Going back to the C-Webb vs. Nellie analogy, there was obvious tension (as there has been in the past) between Anthony and Nuggets head coach George Karl during the postseason. It boiled over when Anthony now famously yelled "Just don't sit there!" at Karl during the Game 3 blowout against the Lakers in Denver. And after the game when Anthony said: "We quit. Everybody." referring to himself first as well as his teammates and the coaching staff, Karl vehemently denied that the coaches quit. (On a quick side note, I never understood why Anthony caught so much flak for saying "we quit." It's not like he said "they quit" - he readily admitted that he should be included first and foremost. Not only was Melo 100% right, but the team was noticeably more fired up for Game 4. How was this any different from Larry Bird saying "we played like a bunch of women tonight" after an NBA Finals loss to the Lakers over 20 years ago? Other than Melo being less misogynistic, of course.)

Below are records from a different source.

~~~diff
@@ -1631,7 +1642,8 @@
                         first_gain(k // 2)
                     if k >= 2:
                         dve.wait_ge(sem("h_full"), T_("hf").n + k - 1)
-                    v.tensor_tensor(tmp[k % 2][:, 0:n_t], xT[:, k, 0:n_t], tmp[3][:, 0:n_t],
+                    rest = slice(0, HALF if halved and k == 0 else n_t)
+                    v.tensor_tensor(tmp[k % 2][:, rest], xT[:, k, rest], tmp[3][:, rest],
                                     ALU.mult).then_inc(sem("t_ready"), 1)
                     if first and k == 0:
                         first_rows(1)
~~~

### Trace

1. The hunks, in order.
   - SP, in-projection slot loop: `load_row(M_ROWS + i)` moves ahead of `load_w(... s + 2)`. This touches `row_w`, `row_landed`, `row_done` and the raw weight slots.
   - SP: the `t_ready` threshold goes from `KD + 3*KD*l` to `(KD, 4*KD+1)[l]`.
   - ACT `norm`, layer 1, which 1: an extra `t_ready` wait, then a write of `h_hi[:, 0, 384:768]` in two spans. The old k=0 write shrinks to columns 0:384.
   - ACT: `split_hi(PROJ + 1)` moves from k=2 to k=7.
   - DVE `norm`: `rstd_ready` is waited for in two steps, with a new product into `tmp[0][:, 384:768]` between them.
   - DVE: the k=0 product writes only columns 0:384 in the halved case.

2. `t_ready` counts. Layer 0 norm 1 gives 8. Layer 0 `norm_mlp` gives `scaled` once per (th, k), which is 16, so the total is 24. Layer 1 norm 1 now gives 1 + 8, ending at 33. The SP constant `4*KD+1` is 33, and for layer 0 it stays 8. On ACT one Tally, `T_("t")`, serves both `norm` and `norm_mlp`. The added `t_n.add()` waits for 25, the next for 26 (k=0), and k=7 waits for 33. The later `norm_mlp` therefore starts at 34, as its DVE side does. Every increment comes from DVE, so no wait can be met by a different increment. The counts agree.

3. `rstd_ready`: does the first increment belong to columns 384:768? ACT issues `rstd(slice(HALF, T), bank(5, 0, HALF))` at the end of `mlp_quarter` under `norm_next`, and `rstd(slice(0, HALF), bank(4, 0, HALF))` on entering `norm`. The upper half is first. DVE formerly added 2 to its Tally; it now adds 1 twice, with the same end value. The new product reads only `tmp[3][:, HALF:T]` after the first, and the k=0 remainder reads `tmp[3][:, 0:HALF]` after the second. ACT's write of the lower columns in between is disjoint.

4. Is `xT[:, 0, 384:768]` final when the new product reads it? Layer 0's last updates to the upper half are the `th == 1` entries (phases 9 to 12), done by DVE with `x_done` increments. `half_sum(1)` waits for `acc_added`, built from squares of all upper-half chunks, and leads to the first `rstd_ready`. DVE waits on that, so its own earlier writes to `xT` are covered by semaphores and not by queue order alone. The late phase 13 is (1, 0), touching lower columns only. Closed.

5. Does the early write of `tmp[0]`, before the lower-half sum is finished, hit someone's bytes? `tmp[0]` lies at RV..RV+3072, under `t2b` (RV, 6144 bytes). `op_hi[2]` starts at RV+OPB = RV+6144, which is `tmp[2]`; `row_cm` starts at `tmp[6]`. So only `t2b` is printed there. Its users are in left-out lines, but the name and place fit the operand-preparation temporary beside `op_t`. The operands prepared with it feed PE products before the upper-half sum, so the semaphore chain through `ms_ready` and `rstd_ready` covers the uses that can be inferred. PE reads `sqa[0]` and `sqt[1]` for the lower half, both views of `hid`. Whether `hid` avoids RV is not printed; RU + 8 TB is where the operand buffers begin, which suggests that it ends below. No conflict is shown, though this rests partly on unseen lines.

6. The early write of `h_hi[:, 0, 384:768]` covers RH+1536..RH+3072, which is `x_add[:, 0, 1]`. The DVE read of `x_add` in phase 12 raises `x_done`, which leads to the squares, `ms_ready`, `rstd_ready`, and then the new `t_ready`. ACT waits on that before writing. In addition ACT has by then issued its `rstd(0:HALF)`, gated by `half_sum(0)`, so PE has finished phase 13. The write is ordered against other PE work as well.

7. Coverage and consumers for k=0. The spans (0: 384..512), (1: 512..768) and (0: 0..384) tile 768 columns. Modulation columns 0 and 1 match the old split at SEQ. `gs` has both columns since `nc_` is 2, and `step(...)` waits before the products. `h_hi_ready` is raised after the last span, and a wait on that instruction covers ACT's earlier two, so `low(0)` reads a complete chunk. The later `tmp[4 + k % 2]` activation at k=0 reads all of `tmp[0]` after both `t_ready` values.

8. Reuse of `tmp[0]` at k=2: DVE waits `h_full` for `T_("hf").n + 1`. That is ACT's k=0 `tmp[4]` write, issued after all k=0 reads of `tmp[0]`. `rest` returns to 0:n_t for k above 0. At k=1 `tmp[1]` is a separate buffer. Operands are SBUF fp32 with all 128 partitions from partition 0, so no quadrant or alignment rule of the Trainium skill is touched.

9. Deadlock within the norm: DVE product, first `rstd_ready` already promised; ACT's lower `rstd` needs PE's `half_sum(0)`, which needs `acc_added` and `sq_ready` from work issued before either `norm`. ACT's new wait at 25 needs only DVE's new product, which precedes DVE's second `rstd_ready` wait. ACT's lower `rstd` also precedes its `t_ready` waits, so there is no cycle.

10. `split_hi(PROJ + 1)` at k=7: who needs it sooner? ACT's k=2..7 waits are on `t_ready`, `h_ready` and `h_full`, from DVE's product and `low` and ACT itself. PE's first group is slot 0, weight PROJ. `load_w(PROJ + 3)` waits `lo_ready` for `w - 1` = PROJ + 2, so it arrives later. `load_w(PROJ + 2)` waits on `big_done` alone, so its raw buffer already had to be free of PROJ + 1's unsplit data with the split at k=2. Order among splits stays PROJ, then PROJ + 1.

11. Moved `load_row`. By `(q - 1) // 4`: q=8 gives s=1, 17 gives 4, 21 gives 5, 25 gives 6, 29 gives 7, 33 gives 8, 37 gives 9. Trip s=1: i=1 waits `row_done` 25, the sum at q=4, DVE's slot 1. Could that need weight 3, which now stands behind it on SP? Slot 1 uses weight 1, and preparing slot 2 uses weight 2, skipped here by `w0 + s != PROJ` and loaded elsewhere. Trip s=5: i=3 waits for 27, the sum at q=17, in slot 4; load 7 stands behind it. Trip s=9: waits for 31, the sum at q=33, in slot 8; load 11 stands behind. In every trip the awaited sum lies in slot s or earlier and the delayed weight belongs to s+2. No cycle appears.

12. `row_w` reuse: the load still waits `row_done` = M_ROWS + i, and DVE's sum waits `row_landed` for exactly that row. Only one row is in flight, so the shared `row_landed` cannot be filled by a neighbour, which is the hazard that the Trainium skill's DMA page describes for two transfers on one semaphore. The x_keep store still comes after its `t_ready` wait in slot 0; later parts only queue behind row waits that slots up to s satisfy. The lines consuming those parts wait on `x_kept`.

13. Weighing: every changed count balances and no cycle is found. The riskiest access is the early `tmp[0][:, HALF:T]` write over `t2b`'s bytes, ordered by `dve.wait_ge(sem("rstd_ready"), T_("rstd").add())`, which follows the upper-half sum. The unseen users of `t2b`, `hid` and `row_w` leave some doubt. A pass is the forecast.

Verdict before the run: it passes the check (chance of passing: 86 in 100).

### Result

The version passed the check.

I have no idea whether or not there is irreparable inside-the-locker room dissension between Anthony and Karl going on. But if there is, and the Nuggets organization sides with Karl by shipping out Anthony, this would be a colossal, unforgivable mistake. As a sign of what might be coming, however, not only has Karl's job been pronounced secure, but the coach has already gone on record stating that any current Nuggets player could be traded this summer. Way to stand up for your star player and face of the franchise, coach.

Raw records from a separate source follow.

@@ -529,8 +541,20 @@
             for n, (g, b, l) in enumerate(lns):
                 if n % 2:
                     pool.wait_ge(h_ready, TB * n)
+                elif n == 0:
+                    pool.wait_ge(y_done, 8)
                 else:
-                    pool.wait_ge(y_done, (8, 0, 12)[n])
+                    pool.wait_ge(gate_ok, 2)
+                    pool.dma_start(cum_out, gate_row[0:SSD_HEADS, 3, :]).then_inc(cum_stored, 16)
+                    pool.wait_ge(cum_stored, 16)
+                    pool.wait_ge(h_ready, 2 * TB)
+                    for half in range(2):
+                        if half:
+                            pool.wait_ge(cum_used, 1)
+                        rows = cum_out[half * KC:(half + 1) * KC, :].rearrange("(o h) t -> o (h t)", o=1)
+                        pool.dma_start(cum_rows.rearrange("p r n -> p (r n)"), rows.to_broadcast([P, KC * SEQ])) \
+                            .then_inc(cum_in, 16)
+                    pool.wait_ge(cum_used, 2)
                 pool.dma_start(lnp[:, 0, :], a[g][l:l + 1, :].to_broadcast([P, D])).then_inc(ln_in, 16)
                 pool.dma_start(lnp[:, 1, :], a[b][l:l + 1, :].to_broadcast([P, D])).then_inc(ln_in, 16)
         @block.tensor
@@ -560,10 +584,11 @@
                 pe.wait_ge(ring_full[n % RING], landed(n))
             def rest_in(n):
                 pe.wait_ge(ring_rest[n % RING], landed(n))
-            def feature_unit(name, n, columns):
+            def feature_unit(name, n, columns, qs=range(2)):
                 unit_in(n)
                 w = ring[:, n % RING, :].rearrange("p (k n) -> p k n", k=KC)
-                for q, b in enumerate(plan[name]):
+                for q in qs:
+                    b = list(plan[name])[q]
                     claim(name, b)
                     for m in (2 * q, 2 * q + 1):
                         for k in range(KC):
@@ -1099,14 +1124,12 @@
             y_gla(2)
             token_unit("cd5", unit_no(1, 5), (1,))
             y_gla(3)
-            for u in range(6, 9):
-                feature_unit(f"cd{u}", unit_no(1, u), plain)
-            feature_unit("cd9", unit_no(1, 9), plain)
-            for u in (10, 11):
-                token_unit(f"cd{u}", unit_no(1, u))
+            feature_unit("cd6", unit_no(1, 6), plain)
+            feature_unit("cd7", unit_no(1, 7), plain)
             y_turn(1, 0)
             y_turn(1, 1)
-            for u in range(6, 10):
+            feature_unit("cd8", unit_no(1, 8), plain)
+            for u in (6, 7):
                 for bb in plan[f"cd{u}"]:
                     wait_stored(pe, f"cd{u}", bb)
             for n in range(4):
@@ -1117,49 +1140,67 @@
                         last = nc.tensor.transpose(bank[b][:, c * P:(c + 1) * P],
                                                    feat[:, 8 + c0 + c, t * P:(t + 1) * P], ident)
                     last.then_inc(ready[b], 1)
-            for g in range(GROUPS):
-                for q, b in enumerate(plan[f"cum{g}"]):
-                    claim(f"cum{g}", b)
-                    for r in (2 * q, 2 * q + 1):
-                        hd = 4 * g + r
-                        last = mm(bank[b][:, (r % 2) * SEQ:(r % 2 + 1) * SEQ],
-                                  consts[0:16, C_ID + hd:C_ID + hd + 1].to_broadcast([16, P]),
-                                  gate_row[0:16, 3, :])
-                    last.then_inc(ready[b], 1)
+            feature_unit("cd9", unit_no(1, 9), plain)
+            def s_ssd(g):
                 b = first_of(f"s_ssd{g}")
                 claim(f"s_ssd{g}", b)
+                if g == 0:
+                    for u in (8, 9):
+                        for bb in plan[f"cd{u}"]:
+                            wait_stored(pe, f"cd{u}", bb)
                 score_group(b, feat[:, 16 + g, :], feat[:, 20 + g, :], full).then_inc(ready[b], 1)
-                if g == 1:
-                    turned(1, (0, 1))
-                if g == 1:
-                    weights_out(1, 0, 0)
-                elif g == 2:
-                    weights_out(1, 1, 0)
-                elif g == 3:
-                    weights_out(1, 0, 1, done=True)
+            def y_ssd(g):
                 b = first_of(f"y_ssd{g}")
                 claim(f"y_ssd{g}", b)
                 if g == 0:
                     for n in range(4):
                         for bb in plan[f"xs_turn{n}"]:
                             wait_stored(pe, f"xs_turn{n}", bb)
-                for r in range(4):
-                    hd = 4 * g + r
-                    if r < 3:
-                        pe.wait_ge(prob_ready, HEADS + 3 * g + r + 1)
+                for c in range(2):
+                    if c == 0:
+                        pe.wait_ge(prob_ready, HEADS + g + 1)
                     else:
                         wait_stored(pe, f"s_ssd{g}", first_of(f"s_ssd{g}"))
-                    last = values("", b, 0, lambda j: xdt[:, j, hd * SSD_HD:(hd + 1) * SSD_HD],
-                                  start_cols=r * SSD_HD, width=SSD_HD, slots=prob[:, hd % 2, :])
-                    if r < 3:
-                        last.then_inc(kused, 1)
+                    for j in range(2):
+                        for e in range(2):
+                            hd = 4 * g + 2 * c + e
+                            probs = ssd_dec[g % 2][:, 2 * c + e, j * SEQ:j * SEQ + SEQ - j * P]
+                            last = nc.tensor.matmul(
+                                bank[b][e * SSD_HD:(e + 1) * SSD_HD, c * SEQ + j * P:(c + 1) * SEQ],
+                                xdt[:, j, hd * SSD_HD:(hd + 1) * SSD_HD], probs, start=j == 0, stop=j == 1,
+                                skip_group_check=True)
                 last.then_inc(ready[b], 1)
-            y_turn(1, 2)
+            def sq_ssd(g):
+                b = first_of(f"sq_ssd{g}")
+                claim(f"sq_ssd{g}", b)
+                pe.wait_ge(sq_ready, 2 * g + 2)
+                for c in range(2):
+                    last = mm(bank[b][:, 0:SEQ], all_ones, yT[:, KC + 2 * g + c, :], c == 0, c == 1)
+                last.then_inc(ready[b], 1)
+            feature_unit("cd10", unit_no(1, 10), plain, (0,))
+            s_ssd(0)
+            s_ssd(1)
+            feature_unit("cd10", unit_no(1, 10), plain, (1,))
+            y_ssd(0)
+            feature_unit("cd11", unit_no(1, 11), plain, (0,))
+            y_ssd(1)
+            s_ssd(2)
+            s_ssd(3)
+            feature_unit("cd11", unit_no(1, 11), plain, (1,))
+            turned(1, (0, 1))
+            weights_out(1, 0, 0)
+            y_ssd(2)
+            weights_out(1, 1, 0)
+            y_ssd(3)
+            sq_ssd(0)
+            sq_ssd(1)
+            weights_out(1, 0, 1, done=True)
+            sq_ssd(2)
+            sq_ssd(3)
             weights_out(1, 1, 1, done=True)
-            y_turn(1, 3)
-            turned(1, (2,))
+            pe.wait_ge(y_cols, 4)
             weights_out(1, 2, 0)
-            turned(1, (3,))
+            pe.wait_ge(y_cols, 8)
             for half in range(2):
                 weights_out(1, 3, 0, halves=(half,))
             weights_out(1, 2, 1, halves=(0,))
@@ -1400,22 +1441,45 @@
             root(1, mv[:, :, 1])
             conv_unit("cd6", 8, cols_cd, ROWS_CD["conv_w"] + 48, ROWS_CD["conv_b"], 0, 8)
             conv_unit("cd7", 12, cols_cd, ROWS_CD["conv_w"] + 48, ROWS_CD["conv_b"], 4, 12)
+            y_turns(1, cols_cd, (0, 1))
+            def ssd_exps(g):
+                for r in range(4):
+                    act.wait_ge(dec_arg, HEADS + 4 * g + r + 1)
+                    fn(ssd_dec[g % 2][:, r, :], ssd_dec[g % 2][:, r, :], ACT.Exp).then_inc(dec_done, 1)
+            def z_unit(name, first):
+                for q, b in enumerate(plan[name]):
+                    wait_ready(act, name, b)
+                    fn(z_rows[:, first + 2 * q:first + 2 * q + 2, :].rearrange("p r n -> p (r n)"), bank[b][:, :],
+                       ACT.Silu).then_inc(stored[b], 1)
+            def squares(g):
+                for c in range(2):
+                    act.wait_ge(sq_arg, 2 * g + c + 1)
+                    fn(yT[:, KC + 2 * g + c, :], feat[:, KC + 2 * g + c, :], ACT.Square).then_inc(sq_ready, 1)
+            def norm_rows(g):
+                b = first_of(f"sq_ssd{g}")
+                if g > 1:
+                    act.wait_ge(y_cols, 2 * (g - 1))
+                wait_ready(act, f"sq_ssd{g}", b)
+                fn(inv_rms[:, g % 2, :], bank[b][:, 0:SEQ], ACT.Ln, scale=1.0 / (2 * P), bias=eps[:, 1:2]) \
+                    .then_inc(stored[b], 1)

Anthony is no saint and I will not even attempt to defend his penchant for making "poor decisions" (understatement) both on and off the court. Anthony still has a lot of growing up to do and has a long way to go to ingratiate himself with Nuggets fans again. But other young players have made "poor decisions" earlier on in their careers and rebounded successfully from them due to a combination of accepting self responsibility, disciplining themselves and receiving great coaching...as both C-Webb and even Kobe Bryant did (remember that whole Eagle County thing, everyone?).

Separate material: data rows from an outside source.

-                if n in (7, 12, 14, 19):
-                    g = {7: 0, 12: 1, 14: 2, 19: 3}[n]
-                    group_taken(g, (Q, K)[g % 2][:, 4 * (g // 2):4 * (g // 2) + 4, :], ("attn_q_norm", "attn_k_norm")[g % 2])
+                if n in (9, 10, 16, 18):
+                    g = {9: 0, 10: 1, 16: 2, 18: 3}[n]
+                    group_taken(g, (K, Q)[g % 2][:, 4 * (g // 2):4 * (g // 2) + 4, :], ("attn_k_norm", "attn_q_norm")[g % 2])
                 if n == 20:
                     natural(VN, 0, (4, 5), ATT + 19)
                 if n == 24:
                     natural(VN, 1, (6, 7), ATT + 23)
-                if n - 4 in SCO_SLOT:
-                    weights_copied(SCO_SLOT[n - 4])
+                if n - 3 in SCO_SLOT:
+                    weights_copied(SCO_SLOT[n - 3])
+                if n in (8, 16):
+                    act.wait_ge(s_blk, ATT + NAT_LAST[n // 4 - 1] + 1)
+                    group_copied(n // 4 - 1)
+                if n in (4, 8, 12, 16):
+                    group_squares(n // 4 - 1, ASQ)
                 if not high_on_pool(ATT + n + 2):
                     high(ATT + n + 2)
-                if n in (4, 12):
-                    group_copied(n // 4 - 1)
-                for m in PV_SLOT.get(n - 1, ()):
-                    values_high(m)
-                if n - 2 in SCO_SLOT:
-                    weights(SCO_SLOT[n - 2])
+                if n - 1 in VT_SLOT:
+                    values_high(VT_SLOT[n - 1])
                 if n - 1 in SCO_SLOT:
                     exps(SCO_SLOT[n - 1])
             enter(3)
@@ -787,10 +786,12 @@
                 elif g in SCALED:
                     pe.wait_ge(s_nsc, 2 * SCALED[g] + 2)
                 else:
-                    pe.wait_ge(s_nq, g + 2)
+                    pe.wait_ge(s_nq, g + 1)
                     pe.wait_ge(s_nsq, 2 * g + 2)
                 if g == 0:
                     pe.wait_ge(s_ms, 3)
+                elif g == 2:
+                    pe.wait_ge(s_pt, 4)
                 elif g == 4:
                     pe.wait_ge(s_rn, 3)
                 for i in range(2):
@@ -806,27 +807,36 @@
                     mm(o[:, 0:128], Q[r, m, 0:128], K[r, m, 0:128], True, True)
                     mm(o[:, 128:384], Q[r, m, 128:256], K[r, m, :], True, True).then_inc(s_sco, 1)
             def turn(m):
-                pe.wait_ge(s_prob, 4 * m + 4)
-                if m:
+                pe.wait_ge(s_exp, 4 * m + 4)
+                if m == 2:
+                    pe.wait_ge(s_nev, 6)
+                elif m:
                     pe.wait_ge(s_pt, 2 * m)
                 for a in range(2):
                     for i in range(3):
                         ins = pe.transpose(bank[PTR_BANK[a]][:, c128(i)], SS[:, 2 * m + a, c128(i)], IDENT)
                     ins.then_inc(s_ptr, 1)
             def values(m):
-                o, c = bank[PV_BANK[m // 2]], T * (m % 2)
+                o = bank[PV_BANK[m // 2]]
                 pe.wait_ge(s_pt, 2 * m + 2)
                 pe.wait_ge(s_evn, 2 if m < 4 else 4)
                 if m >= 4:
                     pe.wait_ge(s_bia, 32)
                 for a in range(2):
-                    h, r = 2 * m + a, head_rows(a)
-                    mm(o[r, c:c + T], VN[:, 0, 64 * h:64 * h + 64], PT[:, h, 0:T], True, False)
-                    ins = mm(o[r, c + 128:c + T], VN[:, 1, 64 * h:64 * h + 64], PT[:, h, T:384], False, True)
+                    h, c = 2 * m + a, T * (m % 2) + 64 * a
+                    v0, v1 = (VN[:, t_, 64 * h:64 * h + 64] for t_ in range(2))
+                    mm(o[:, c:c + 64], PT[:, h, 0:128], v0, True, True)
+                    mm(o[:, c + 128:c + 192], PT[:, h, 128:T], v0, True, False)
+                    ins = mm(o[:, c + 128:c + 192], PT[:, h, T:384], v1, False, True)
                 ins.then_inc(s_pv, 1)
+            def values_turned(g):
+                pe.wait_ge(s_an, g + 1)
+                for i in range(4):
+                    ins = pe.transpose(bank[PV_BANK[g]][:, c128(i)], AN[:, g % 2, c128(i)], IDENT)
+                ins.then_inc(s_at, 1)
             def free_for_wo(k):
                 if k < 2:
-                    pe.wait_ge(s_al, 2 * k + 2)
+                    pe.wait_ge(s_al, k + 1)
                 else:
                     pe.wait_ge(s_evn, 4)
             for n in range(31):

As followers of this blog well know, George Karl has done absolutely nothing during his time in Denver (or, frankly, before that) to justify moving a player of Anthony's caliber simply because Karl is too inept to coach him properly. One of Karl's many failures as the Nuggets coach has been his obvious inability to put Anthony in situations to succeed on the floor. It rivals Mike Brown's complete and total failure to do anything with LeBron James other than have the NBA's most explosive player ever over dribble two feet behind the three point line for the first 15 seconds of the shot clock on every possession.
If the Nuggets want to trade Anthony this summer because a can't-miss-deal comes in that improves the future of the team, I'm fine with it. But to trade Anthony because Karl doesn't know how to coach him would set our franchise back to the Paul Westhead era, and we all remember how much fun that was.